Visual experience dependent control of NMDAR subunit composition and neuronal gene expression: a critical role for the GluN2A C-terminal domain

Abstract

The N-methyl-D-aspartate (NMDAR) NMDA receptor is a Ca²⁺ -permeant glutamate receptor which plays key roles in health and disease. Canonical NMDARs are heterotetramers that contain two GluN2 subunits, of which GluN2A and GluN2B are predominant in the forebrain. Moreover, the relative contribution of GluN2A vs. GluN2B is controlled both developmentally and in an activity-dependent manner. The GluN2 subtype influences the biophysical properties of the receptor through differences in their N-terminal extracellular domain and transmembrane regions, but they also have large cytoplasmic Carboxyl (C)- terminal domains (CTDs) which have diverged substantially during evolution. While the CTD identity does not influence NMDAR subunit specific channel properties, it determines the nature of CTD-associated signalling molecules and has been implicated in mediating the control of subunit composition (2A vs. 2B) at the synapse. However, the role of CTD identity in mediating activity-dependent changes in NMDAR subunit composition remains unclear.
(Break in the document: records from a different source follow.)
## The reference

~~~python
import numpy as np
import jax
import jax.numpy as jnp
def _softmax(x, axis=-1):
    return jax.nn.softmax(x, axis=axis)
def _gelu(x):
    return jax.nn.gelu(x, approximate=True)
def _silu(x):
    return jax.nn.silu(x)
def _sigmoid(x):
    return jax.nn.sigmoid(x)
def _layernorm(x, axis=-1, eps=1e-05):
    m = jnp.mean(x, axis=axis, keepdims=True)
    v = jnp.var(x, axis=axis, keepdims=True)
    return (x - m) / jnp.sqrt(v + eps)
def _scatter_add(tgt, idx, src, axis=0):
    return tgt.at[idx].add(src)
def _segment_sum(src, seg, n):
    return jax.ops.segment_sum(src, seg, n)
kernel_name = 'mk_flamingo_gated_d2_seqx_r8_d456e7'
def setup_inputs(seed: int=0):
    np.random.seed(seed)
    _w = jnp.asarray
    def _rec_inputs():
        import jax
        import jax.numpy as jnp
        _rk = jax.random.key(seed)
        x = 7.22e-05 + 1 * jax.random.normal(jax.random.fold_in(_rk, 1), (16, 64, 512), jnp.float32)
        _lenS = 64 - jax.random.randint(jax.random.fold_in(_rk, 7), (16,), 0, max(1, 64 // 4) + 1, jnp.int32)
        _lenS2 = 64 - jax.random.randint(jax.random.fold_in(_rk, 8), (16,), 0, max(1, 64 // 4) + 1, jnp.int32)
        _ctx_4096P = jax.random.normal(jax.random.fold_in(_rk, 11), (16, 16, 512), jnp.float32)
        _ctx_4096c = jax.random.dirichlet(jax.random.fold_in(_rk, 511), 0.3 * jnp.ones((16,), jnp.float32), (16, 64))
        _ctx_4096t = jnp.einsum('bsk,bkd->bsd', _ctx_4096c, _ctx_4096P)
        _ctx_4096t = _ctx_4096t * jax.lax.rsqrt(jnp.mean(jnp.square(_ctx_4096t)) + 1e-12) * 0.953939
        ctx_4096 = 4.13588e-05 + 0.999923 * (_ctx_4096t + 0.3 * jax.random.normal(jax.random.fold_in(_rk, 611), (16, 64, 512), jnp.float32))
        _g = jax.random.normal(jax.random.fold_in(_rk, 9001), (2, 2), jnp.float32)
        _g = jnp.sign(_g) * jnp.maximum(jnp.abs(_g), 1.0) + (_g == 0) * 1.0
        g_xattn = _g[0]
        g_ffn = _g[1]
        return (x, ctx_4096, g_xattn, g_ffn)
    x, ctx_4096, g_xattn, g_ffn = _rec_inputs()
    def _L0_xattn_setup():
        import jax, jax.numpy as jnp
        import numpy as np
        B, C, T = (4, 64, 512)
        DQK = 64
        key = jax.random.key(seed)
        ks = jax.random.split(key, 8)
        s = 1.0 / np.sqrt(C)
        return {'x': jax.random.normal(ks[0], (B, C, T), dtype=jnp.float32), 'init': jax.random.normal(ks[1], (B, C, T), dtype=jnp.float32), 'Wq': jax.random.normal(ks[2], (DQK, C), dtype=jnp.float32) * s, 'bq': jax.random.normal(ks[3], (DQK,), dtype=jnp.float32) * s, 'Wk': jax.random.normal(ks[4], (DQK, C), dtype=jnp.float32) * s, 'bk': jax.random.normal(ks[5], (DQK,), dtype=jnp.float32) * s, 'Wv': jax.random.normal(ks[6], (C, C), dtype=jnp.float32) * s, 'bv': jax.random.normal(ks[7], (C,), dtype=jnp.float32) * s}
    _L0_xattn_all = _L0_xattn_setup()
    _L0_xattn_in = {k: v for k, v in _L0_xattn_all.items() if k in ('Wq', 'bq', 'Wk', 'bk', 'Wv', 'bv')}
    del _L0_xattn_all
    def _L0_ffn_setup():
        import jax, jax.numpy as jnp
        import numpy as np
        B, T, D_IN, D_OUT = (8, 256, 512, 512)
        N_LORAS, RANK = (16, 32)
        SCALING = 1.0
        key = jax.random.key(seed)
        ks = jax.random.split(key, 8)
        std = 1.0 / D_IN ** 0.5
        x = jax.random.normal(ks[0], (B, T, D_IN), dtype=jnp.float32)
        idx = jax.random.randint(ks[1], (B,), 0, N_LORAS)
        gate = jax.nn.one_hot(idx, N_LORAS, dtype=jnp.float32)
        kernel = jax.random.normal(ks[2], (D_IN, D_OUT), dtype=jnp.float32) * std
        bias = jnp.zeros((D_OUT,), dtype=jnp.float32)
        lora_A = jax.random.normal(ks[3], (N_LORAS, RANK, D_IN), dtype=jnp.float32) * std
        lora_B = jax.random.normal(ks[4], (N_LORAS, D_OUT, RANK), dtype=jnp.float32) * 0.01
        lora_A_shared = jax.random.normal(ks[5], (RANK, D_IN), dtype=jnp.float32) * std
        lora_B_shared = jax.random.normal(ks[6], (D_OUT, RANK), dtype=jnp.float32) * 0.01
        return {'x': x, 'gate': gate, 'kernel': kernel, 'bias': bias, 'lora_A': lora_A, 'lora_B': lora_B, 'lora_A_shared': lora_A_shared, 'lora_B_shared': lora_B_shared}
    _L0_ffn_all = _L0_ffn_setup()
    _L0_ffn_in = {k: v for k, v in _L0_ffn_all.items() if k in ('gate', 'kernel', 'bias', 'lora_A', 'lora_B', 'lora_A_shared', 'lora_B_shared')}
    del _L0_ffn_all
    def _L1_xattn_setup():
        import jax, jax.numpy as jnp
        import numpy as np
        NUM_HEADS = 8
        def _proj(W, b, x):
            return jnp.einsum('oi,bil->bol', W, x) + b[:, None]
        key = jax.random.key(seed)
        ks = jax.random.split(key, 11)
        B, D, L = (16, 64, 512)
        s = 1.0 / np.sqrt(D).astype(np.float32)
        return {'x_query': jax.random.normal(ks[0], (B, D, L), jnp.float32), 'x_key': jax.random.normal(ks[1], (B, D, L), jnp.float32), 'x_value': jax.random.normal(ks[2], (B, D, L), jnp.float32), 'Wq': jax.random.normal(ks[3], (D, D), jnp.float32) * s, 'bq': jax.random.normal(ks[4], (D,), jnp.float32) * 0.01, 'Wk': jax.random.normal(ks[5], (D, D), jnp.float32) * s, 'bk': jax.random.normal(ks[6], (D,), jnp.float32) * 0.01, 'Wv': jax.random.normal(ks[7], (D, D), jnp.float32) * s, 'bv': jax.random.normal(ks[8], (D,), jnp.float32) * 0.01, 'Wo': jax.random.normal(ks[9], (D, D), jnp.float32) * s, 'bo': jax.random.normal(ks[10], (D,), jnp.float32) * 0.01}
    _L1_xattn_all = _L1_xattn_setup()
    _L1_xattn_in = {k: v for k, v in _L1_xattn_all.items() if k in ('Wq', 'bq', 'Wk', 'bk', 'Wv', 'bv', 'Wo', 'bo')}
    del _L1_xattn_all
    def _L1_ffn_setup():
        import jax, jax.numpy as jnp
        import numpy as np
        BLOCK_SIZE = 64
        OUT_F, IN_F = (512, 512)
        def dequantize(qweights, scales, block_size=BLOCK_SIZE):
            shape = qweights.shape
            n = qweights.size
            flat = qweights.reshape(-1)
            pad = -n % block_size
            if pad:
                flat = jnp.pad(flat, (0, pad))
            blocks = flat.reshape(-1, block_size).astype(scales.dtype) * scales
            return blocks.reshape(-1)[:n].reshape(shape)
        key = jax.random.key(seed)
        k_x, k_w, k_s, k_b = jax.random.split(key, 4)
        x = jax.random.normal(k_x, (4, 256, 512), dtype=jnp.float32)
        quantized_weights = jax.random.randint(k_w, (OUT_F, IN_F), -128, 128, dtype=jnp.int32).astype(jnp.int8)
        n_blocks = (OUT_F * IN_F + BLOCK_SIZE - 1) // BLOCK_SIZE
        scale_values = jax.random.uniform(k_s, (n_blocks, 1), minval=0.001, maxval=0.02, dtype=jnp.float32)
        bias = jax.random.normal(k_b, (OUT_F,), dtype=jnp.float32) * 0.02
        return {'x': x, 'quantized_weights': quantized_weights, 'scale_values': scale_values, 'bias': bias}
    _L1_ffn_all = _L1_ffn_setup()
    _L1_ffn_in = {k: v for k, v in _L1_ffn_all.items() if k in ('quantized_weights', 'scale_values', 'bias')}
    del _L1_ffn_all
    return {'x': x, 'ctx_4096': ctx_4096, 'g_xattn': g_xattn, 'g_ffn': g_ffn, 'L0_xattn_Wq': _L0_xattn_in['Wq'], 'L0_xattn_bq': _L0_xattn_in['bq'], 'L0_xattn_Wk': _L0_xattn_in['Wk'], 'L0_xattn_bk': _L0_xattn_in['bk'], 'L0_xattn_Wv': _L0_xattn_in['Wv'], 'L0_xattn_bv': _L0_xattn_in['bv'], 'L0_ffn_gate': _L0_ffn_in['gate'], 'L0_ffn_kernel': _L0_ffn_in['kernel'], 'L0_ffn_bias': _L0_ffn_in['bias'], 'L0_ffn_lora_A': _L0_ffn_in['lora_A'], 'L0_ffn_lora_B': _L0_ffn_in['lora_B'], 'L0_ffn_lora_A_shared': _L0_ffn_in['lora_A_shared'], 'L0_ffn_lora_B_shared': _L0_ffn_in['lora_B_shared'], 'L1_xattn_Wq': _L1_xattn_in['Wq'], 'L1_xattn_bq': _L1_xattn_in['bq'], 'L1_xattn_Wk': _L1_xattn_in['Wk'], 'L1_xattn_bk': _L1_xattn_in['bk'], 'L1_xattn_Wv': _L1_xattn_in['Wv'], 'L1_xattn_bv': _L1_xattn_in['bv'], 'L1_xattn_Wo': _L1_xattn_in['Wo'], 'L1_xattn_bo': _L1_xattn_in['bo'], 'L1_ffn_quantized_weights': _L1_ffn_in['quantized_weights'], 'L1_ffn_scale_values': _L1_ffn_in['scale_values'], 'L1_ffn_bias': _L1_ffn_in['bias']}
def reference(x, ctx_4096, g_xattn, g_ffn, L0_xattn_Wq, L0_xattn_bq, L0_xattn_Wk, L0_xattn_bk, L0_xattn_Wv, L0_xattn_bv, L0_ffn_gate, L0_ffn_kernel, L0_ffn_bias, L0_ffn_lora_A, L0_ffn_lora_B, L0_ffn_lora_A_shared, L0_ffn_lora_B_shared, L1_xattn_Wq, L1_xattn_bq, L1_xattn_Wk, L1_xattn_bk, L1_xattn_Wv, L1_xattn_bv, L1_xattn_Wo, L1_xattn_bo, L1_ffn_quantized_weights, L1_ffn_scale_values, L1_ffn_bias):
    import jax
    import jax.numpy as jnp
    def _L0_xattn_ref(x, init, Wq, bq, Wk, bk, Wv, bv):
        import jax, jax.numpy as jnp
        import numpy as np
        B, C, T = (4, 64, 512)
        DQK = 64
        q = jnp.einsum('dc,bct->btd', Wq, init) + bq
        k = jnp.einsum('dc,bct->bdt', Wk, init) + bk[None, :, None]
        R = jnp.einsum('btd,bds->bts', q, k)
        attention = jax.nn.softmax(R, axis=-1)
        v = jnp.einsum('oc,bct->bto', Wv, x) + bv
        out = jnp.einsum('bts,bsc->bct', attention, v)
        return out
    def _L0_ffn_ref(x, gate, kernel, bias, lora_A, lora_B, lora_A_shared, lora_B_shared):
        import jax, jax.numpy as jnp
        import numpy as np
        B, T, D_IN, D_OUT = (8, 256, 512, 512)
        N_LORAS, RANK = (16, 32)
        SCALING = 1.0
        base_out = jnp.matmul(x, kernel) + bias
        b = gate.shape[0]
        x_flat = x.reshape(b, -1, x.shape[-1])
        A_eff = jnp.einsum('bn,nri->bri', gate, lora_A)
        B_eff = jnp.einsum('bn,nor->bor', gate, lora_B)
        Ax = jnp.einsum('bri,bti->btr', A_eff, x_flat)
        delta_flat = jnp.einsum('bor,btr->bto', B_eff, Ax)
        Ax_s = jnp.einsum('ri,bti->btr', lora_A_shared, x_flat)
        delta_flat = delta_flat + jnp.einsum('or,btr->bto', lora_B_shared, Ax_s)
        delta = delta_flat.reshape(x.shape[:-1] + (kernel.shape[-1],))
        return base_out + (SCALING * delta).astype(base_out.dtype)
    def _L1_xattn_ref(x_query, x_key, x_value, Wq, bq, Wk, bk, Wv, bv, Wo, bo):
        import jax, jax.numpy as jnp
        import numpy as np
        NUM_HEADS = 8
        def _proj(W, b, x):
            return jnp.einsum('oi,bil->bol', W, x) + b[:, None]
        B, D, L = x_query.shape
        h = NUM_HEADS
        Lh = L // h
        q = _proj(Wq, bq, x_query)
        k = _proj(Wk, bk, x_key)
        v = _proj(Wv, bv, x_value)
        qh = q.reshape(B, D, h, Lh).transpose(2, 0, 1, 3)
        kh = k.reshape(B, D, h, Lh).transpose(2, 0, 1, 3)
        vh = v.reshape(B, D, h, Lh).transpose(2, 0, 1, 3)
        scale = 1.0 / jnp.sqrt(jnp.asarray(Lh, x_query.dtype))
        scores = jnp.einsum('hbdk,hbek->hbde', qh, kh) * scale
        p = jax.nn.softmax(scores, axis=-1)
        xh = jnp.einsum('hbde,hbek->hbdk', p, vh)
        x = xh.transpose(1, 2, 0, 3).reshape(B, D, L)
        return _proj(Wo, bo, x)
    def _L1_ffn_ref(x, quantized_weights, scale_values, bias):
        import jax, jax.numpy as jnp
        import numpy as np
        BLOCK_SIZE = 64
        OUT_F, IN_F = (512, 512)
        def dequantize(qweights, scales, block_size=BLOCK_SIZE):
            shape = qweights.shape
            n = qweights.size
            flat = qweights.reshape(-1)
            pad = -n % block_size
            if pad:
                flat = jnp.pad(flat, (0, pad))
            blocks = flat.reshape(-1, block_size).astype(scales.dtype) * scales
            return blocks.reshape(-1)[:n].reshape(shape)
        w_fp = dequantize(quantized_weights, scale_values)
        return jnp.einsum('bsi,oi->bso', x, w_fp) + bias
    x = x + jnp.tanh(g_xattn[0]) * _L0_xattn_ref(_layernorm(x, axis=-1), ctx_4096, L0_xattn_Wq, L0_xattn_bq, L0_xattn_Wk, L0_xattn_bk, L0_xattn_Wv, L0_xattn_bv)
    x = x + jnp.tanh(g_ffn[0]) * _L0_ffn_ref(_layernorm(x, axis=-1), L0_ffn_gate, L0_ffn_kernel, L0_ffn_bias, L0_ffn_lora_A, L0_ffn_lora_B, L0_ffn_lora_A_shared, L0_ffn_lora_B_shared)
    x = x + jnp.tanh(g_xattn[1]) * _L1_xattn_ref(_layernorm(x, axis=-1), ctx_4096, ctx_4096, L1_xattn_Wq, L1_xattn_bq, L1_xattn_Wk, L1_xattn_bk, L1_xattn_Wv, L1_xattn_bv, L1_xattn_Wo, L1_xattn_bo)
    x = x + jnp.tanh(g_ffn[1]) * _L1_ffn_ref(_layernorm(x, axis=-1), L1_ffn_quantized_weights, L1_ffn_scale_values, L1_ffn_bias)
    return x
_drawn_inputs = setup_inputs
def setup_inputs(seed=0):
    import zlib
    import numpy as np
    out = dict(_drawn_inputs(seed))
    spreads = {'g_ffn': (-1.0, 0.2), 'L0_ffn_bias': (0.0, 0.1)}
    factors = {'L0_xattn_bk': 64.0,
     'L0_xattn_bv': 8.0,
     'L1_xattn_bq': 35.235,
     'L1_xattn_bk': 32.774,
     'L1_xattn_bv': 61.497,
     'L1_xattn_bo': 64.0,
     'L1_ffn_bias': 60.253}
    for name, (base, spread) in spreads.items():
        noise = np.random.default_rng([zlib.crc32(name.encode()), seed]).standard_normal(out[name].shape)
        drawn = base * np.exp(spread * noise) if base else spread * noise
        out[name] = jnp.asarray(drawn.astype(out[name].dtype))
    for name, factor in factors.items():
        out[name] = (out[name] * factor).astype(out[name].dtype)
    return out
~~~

First, I investigate the role of sensory experience to changes in the NMDAR GluN2A:GluN2B composition by using two different dark rearing protocols: 1) Mice were dark reared from birth to assess the contribution of sensory experience to the developmental increase in the ratio of 2A to 2B; 2) Mice raised in standard light conditions were taken during the third postnatal week and placed in the dark for 7-days with or without subsequent re-exposure to light to interrogate subunit specific regulation in response to changes in the level of synaptic activity. Here I show that, while dark rearing from birth has little effect on NMDAR subunit composition, 7 days of dark rearing produces a marked decrease in the ratio of 2A to 2B, which is reversed upon re-exposure to light. Crucially, I demonstrate that changes in the ratio are driven by changes in the level of synaptic GluN2A, and not GluN2B. This suggests that GluN2A is dynamically regulated by activity, and points to a GluN2A dependent mechanism of insertion/removal from the synapse.

Historically, much of the research into the differential function of GluN2 CTDs has been conducted in vitro by over-expressing mutant subunits, but more recently, the generation of knock-in (KI) mouse models have allowed CTD function to be probed in vivo and in ex vivo systems without heterologous expression of GluN2 mutants. Taking advantage of a KI mouse model with the GluN2A CTD (CTD²ᴬ) swapped for that of GluN2B (CTD²ᴮ) (GluN2A²ᴮ⁽ᶜᵀᴿ⁾/²ᴮ⁽ᶜᵀᴿ⁾), I next investigate the role of the CTD²ᴬ in experience-dependent changes in the level of synaptic GluN2A. I demonstrate that the CTD²ᴬ is required for activitydependent synaptic expression of GluN2A. Furthermore, I find that the transcriptomic response to changes in sensory experience is blunted in the absence of the CTD²ᴬ.

Collectively, this work establishes an important role for CTD²ᴬ in driving activity-dependent changes to both NMDAR subunit composition and gene transcription.